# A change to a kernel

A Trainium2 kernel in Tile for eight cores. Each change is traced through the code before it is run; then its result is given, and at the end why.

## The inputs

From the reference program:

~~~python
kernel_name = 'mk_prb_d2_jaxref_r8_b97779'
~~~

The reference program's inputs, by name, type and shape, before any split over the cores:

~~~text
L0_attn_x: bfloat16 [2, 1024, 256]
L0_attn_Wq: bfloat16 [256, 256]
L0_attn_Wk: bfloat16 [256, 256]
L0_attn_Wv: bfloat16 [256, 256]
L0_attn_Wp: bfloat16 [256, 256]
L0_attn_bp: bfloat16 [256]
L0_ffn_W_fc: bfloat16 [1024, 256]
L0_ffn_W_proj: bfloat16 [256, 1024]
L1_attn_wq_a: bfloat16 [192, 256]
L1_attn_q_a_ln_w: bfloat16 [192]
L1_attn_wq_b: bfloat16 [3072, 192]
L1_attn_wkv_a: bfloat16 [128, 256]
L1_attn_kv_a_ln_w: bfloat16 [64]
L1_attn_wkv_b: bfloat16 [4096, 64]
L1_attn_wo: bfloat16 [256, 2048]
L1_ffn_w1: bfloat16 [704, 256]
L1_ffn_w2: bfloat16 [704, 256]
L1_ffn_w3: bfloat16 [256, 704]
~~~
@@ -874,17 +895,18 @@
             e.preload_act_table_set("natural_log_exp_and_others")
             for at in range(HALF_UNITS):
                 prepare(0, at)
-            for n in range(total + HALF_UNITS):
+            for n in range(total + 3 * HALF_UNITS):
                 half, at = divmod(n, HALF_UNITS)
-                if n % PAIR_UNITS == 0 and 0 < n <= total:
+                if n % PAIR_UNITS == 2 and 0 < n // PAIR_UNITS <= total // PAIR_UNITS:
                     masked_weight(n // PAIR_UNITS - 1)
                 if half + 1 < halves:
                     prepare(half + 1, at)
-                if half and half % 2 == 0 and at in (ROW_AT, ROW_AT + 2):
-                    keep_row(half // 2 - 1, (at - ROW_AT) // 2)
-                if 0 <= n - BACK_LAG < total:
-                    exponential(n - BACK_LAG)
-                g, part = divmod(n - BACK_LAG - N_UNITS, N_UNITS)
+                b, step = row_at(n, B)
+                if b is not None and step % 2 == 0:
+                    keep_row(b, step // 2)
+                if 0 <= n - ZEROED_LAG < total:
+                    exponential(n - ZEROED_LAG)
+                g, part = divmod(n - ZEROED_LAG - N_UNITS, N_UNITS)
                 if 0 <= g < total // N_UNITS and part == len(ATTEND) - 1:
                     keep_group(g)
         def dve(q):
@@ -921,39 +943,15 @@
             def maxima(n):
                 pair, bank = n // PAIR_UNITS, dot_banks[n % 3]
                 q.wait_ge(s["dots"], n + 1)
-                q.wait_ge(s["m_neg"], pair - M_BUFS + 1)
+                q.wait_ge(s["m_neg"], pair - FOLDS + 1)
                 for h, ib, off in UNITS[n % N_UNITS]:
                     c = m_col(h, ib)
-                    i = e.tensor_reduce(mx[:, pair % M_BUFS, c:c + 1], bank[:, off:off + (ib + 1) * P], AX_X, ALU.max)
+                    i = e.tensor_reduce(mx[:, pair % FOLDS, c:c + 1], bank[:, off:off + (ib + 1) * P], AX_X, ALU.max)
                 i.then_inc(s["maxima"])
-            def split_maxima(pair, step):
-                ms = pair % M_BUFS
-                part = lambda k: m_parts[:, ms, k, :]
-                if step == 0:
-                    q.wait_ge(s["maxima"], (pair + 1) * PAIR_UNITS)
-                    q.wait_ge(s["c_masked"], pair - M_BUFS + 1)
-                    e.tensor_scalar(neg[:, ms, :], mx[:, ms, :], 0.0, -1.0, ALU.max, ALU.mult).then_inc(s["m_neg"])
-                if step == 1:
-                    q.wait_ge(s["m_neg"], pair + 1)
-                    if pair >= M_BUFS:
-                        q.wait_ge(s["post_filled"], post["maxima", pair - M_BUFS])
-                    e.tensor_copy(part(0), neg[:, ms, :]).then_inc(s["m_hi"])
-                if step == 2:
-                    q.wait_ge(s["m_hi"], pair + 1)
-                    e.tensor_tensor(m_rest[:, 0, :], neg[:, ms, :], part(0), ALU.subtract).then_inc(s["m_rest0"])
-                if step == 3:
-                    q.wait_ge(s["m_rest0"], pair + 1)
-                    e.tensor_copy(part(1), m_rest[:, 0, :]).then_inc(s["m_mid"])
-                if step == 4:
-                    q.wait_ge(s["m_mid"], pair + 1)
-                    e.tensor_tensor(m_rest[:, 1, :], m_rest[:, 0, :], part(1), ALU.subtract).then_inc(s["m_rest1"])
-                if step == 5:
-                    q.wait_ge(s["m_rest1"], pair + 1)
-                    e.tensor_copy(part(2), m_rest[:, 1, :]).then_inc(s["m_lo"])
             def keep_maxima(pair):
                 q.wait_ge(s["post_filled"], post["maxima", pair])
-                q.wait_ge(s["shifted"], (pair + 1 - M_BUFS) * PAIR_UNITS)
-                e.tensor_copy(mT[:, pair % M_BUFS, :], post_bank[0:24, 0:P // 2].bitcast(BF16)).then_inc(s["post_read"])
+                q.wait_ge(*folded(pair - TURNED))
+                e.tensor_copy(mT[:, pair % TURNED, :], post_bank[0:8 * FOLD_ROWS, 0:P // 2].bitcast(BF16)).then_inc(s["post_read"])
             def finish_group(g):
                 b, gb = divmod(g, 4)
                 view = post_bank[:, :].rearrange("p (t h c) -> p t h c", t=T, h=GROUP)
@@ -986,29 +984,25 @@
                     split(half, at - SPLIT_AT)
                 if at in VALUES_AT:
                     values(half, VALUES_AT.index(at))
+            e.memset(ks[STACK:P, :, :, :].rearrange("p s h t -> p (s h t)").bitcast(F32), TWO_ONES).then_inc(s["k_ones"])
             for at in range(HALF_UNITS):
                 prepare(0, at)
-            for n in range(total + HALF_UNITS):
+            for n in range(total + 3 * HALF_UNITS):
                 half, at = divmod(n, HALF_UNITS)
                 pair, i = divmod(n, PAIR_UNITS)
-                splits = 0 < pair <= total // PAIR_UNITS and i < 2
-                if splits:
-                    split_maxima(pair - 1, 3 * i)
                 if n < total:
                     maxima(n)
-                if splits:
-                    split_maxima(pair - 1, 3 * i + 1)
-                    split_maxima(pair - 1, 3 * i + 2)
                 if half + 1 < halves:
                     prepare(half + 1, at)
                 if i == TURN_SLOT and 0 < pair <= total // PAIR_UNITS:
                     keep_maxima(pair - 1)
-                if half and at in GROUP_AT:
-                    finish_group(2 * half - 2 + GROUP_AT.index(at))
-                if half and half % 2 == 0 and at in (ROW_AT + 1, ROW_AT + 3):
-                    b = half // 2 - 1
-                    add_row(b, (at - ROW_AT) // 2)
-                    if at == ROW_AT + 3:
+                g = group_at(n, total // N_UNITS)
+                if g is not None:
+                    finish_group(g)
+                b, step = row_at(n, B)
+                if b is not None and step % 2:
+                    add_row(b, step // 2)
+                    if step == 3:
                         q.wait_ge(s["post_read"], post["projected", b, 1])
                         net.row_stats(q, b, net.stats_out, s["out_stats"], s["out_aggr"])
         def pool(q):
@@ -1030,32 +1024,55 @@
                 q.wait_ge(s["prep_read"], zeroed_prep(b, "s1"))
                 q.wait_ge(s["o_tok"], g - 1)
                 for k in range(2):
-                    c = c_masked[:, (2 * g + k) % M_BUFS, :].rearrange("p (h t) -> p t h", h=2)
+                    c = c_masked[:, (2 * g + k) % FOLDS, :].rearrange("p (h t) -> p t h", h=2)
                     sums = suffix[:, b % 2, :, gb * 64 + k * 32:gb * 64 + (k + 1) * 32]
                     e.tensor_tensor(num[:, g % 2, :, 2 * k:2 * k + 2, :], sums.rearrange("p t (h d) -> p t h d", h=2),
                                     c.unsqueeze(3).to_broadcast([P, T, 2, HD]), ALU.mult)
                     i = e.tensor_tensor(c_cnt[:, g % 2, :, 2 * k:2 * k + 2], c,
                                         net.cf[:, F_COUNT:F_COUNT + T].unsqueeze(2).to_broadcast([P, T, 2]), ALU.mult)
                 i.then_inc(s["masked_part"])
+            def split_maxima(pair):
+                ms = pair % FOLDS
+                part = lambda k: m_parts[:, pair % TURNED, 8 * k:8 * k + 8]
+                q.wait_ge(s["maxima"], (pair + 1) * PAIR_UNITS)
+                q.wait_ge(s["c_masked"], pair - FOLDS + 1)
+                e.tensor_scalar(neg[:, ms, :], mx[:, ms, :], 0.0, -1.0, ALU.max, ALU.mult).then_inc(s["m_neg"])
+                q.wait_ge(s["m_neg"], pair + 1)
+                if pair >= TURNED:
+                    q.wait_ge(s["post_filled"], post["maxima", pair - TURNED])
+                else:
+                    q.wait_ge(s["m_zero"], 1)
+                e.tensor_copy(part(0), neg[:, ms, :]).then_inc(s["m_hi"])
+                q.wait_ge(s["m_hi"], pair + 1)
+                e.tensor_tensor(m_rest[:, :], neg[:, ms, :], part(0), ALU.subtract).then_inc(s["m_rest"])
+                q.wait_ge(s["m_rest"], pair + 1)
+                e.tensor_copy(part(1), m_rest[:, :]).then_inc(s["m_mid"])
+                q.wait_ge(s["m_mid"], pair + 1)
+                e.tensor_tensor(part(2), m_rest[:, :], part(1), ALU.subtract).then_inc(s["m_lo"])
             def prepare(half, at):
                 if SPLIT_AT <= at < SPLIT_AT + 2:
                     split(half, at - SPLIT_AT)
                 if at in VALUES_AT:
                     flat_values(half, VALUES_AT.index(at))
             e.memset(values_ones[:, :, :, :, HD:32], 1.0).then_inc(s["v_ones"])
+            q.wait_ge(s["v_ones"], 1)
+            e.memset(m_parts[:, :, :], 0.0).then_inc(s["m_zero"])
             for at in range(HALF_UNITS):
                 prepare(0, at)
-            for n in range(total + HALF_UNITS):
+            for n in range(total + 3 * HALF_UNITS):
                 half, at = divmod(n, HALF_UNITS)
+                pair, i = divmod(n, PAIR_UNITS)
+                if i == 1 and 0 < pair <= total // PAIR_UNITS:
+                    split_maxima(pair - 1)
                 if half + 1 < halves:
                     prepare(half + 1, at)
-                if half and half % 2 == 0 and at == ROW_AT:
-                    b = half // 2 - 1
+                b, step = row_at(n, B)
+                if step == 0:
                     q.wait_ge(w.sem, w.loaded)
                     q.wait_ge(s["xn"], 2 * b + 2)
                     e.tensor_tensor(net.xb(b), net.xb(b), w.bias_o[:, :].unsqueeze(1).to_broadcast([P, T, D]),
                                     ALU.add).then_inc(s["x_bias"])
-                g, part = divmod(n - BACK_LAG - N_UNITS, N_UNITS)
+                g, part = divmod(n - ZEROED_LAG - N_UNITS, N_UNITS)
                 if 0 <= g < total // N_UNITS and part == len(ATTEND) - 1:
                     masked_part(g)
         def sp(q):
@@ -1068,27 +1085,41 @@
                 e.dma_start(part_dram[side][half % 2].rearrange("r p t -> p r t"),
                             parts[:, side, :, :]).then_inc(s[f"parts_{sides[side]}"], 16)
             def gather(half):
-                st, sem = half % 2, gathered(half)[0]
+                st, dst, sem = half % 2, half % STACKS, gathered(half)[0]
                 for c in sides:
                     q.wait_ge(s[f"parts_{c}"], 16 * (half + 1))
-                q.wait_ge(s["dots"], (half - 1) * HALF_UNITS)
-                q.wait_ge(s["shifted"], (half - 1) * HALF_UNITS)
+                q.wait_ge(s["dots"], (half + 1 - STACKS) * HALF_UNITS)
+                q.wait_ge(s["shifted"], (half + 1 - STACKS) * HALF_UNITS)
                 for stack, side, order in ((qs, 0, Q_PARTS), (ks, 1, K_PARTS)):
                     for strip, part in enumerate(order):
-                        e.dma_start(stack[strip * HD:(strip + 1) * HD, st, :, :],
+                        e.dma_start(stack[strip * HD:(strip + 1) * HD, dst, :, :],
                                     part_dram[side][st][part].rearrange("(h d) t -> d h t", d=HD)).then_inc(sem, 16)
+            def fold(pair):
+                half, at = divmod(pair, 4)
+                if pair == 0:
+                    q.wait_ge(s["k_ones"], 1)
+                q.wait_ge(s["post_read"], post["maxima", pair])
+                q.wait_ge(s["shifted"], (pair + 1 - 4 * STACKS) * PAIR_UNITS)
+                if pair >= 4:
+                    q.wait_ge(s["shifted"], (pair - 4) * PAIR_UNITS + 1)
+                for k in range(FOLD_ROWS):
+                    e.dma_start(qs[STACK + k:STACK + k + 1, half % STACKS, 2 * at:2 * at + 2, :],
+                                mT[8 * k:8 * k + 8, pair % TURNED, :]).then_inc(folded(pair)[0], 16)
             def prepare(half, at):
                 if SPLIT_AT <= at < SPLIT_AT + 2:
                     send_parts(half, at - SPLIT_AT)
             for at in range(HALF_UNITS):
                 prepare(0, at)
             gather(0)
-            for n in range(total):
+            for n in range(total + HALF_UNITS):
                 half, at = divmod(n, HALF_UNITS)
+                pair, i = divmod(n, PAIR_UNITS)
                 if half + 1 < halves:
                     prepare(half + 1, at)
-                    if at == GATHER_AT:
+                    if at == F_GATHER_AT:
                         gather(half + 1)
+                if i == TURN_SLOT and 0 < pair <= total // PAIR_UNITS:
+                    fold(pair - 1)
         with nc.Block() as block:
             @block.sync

WORK INSTRUCTIONS: Give again exactly, and only, the lines above starting at the one with "(t h c) -> p t" and ending at the one with "add_row(b, (at - ROW_AT) // 2)".

SOLUTION BELOW:
                 view = post_bank[:, :].rearrange("p (t h c) -> p t h c", t=T, h=GROUP)
@@ -986,29 +984,25 @@
                     split(half, at - SPLIT_AT)
                 if at in VALUES_AT:
                     values(half, VALUES_AT.index(at))
+            e.memset(ks[STACK:P, :, :, :].rearrange("p s h t -> p (s h t)").bitcast(F32), TWO_ONES).then_inc(s["k_ones"])
             for at in range(HALF_UNITS):
                 prepare(0, at)
-            for n in range(total + HALF_UNITS):
+            for n in range(total + 3 * HALF_UNITS):
                 half, at = divmod(n, HALF_UNITS)
                 pair, i = divmod(n, PAIR_UNITS)
-                splits = 0 < pair <= total // PAIR_UNITS and i < 2
-                if splits:
-                    split_maxima(pair - 1, 3 * i)
                 if n < total:
                     maxima(n)
-                if splits:
-                    split_maxima(pair - 1, 3 * i + 1)
-                    split_maxima(pair - 1, 3 * i + 2)
                 if half + 1 < halves:
                     prepare(half + 1, at)
                 if i == TURN_SLOT and 0 < pair <= total // PAIR_UNITS:
                     keep_maxima(pair - 1)
-                if half and at in GROUP_AT:
-                    finish_group(2 * half - 2 + GROUP_AT.index(at))
-                if half and half % 2 == 0 and at in (ROW_AT + 1, ROW_AT + 3):
-                    b = half // 2 - 1
-                    add_row(b, (at - ROW_AT) // 2)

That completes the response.